Shimon Alon was appointed Chairman of our Board of Directors in April 2004 and was appointed our Chief Executive Officer in June 2008.  From September 1997 until June 2003, Mr. Alon served as Chief Executive Officer of Precise Software Solutions Ltd., or Precise, a provider of application performance management. Since the acquisition of Precise by Veritas Software Corp., or Veritas, in June 2003, Mr. Alon has served as an executive advisor to Veritas.  Prior to Precise, Mr. Alon held a number of positions at Scitex Corporation Ltd. and its subsidiaries, including President and Chief Executive Officer of Scitex America and Managing Director of Scitex Europe. Mr. Alon holds a degree from the Executive Management Program at the Harvard Business School.
 
Mark Logan was appointed as our Chief Operating Officer in November 2017. He was promoted to President in May 2018. Mr.
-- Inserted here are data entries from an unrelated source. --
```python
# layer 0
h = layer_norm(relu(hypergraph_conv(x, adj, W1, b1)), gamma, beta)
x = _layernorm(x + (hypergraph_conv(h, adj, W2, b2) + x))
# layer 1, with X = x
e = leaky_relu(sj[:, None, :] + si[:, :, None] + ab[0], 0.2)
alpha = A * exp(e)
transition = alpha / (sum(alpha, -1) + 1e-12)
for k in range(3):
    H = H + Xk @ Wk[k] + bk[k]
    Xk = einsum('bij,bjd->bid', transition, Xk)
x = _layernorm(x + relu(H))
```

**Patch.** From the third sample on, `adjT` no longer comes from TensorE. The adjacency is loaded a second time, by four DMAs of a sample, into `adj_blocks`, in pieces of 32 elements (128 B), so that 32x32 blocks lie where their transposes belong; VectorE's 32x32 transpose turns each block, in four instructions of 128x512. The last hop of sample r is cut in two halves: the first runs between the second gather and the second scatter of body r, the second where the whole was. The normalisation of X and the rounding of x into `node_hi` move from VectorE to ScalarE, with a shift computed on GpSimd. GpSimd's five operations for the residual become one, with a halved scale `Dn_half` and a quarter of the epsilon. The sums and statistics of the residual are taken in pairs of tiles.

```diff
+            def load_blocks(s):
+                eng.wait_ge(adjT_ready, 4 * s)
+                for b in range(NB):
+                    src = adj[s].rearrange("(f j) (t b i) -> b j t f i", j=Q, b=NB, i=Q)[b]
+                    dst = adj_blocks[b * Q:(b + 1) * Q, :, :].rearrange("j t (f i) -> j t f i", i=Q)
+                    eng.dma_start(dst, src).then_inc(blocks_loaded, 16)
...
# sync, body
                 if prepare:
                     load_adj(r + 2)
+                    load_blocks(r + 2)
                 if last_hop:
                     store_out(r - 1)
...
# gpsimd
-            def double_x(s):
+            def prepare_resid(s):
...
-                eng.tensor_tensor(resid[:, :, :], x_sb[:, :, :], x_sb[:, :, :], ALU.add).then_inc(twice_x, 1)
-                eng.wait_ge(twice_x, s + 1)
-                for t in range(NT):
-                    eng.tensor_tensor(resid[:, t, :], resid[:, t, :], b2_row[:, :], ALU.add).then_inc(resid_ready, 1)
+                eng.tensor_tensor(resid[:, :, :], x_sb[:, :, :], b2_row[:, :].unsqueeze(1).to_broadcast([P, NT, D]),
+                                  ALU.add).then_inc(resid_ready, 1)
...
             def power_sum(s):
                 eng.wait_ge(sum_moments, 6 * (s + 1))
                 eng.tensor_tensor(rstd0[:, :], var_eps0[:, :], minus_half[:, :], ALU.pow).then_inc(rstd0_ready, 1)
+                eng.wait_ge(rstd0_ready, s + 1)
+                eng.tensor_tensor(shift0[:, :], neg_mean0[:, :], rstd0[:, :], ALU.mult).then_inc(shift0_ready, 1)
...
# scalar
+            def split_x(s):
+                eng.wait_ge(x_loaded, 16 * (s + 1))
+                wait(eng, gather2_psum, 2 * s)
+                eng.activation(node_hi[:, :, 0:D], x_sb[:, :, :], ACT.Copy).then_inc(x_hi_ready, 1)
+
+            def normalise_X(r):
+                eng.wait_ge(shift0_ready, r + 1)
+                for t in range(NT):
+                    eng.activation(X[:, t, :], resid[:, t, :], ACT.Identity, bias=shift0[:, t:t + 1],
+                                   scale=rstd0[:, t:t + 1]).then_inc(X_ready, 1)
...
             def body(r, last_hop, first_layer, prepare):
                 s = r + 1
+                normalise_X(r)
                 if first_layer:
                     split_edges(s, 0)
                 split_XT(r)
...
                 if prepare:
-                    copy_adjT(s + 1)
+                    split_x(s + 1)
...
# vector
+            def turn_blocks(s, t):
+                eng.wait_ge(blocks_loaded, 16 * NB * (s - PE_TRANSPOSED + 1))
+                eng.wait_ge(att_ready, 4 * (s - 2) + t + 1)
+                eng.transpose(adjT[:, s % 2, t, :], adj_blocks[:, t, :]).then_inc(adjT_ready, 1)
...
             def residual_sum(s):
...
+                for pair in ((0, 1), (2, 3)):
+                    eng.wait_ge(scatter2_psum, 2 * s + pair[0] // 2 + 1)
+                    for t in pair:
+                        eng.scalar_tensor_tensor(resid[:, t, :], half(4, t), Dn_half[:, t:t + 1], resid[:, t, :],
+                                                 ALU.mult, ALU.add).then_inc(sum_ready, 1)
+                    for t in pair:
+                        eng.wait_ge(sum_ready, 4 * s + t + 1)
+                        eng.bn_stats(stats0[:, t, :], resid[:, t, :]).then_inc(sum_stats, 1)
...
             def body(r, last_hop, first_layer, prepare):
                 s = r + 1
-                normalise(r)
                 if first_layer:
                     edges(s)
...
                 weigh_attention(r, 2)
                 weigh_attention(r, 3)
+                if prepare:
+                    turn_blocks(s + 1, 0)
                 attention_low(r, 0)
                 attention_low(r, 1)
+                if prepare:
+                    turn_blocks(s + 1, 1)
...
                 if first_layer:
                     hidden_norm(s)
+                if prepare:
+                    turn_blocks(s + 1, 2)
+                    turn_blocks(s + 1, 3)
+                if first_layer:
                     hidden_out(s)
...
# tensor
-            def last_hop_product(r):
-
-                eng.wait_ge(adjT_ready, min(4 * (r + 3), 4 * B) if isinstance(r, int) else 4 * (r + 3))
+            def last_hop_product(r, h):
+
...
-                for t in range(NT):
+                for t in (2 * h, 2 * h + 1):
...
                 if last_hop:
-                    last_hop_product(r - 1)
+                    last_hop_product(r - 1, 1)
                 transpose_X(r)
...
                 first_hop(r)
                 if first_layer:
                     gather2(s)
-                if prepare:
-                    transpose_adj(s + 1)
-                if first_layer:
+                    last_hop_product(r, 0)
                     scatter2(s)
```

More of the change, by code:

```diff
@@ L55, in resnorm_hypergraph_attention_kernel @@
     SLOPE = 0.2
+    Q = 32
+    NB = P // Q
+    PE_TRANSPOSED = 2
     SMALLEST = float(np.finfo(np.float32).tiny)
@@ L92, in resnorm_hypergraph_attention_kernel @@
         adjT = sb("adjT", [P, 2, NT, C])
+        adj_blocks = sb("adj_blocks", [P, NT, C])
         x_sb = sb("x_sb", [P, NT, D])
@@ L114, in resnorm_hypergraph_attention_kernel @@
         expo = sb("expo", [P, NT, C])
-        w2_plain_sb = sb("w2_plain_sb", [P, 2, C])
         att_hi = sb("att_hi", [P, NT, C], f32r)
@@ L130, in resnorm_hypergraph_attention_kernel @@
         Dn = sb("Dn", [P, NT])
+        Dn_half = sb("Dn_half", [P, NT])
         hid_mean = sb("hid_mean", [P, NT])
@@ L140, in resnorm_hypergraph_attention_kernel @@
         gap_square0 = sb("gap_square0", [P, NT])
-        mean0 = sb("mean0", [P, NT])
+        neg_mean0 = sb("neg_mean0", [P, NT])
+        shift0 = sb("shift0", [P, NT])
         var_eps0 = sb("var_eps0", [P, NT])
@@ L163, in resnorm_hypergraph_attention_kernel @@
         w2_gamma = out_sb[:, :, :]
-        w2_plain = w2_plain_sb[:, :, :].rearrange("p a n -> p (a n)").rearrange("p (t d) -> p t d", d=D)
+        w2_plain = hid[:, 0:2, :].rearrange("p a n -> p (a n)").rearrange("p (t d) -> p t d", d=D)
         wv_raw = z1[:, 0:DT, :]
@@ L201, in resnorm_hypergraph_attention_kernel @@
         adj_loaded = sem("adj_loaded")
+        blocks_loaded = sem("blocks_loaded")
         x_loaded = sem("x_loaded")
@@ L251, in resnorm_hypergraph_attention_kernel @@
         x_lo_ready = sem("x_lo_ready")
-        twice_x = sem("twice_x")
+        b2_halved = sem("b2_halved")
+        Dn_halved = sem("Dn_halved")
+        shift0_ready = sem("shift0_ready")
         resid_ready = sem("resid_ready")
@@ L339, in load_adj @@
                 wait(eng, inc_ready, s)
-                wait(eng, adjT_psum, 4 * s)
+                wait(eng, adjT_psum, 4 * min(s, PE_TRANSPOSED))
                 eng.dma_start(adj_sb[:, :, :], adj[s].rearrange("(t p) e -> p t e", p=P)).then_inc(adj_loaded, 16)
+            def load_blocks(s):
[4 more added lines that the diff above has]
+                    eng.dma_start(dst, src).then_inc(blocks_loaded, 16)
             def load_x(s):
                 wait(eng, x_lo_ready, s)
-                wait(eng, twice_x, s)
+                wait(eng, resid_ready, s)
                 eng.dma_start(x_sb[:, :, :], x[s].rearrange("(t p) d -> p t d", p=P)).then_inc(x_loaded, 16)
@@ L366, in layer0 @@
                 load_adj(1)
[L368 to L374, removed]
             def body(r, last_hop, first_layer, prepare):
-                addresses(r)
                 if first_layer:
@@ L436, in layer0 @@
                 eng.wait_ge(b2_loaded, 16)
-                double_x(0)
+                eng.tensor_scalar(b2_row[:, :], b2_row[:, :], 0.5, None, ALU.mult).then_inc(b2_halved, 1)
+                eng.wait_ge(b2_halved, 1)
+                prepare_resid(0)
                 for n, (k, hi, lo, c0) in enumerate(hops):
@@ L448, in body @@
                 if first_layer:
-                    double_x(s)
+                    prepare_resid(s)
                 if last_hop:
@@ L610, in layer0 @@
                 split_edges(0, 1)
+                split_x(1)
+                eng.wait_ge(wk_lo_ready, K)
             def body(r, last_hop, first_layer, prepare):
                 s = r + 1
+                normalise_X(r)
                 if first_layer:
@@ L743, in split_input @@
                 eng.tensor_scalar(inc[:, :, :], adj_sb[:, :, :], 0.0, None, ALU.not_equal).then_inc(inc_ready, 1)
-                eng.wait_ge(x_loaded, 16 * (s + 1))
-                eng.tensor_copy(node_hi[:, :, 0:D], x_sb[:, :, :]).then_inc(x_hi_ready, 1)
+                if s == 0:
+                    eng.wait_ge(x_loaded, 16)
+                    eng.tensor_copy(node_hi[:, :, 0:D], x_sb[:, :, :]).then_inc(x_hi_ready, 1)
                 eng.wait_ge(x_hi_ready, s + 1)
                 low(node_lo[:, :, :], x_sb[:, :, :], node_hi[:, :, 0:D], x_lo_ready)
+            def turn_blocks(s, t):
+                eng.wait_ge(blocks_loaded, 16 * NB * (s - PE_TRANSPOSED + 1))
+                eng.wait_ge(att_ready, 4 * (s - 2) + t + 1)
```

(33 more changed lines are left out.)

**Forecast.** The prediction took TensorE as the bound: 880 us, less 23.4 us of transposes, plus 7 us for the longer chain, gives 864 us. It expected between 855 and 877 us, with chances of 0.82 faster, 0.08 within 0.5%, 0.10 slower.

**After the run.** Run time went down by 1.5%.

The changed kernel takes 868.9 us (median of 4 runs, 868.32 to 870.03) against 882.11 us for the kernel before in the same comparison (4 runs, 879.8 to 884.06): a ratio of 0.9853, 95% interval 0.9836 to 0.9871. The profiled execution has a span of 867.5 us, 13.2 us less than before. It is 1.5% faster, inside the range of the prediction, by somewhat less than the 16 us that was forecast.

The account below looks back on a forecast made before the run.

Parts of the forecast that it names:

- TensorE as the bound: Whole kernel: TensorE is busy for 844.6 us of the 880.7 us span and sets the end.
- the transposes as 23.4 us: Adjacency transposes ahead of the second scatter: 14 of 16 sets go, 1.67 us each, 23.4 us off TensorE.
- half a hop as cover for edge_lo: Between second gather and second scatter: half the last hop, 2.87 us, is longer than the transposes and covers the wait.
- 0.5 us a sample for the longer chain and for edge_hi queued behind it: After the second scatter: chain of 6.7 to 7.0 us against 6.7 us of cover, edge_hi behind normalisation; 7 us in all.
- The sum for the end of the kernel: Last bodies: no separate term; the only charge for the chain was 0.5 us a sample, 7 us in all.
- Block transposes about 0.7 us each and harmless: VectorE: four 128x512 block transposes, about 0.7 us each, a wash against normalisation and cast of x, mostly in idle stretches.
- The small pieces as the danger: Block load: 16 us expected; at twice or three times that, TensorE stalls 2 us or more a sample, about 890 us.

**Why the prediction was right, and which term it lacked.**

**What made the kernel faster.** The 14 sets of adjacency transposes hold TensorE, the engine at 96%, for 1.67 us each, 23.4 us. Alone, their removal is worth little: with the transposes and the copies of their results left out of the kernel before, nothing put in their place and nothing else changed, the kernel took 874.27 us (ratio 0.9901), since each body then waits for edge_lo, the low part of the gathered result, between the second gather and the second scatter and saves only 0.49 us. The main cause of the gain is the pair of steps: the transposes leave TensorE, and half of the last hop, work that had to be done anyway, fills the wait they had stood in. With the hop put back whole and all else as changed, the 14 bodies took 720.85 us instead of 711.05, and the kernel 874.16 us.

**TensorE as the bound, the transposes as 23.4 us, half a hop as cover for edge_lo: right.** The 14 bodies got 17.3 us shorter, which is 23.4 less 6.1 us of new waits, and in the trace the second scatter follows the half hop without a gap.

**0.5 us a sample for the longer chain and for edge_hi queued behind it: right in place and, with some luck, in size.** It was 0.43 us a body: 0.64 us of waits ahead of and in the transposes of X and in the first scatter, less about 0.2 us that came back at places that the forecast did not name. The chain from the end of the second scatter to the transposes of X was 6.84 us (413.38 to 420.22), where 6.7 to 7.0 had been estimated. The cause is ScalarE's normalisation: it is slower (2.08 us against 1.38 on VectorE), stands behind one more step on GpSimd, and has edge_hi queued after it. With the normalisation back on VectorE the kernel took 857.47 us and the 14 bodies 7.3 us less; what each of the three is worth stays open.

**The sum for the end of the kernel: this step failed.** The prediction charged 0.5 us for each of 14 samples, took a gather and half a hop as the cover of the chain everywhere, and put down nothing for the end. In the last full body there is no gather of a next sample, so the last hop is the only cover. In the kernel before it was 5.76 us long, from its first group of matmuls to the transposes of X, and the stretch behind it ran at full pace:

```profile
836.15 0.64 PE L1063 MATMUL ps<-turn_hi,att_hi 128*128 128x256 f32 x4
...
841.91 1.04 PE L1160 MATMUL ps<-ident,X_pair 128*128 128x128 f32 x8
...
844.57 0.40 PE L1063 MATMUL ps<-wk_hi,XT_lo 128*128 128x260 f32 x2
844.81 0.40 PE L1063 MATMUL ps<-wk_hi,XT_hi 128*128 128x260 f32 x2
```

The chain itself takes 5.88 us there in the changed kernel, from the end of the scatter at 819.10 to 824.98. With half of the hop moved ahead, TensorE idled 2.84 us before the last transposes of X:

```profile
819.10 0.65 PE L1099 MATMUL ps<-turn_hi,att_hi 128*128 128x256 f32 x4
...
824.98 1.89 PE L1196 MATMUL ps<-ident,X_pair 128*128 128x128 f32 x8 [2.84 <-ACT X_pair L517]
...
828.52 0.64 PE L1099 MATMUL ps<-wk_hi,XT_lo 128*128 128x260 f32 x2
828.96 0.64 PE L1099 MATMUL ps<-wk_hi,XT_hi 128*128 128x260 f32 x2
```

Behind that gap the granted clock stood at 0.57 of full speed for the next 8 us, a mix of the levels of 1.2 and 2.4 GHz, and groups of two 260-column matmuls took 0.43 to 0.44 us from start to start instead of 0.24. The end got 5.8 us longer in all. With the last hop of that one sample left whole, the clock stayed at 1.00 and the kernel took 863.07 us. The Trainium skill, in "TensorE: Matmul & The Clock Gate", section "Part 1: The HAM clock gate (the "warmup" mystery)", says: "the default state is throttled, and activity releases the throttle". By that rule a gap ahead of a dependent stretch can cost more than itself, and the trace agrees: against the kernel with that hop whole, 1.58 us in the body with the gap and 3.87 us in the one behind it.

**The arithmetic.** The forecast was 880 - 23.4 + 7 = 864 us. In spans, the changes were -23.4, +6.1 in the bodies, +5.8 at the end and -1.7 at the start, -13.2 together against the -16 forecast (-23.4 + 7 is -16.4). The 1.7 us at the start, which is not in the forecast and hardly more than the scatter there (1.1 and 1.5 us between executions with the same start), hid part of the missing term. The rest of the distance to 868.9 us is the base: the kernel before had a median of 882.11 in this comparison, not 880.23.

Logan has over 25 years of technology industry experience and has served in several executive management roles, including as Chief Executive Officer of WealthEngine Inc. from January 2015 to November 2017, Chief Revenue Officer and Executive Vice President of Global Sales of BackOffice Associates, LLC from 2012 to 2014, Chief Operating Officer of Emptoris Inc. from 2010 to 2012, which acquired Rivermine Software, Inc. where he was Chief Executive Officer from 2004 to 2010. Mr. Logan holds a B.S in Systems Engineering from Providence College.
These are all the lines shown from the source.